Report how many lines in the data include the string "bank", and add nothing else.

(Source data)
○ ○ ○ ○ ○ ○ ○
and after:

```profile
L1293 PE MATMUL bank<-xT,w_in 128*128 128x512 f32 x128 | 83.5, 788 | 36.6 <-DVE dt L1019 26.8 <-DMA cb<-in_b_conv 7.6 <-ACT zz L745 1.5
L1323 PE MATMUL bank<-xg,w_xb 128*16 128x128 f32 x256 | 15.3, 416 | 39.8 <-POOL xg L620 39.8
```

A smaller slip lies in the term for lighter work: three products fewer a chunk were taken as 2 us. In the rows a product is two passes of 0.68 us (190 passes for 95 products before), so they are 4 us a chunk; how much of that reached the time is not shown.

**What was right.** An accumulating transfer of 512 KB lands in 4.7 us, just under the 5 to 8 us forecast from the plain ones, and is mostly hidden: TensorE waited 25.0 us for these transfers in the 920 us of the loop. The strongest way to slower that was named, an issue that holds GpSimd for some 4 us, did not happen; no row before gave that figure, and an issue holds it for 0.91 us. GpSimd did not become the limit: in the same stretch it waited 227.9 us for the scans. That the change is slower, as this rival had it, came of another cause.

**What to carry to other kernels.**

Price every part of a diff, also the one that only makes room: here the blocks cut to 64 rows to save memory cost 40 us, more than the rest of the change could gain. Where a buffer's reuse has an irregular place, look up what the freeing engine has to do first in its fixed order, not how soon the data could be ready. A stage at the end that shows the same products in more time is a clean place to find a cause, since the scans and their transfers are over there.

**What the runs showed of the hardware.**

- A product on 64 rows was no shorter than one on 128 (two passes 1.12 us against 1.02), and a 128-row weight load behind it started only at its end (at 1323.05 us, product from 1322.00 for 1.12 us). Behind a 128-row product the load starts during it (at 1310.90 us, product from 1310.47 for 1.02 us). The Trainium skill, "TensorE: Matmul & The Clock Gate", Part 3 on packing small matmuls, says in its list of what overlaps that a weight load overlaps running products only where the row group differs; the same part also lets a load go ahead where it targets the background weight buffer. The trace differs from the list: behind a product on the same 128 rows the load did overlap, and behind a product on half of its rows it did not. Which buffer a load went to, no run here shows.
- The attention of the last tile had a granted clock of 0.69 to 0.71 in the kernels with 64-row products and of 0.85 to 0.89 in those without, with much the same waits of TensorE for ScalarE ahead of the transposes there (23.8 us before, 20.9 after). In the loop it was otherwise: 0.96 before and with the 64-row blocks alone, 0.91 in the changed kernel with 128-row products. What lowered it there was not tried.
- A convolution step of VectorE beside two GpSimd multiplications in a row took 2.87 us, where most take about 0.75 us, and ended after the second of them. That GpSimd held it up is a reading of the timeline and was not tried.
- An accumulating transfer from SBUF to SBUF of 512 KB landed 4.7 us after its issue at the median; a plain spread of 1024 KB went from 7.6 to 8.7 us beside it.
○ ○ ○ ○ ○ ○ ○
EXERCISE RESPONSE
2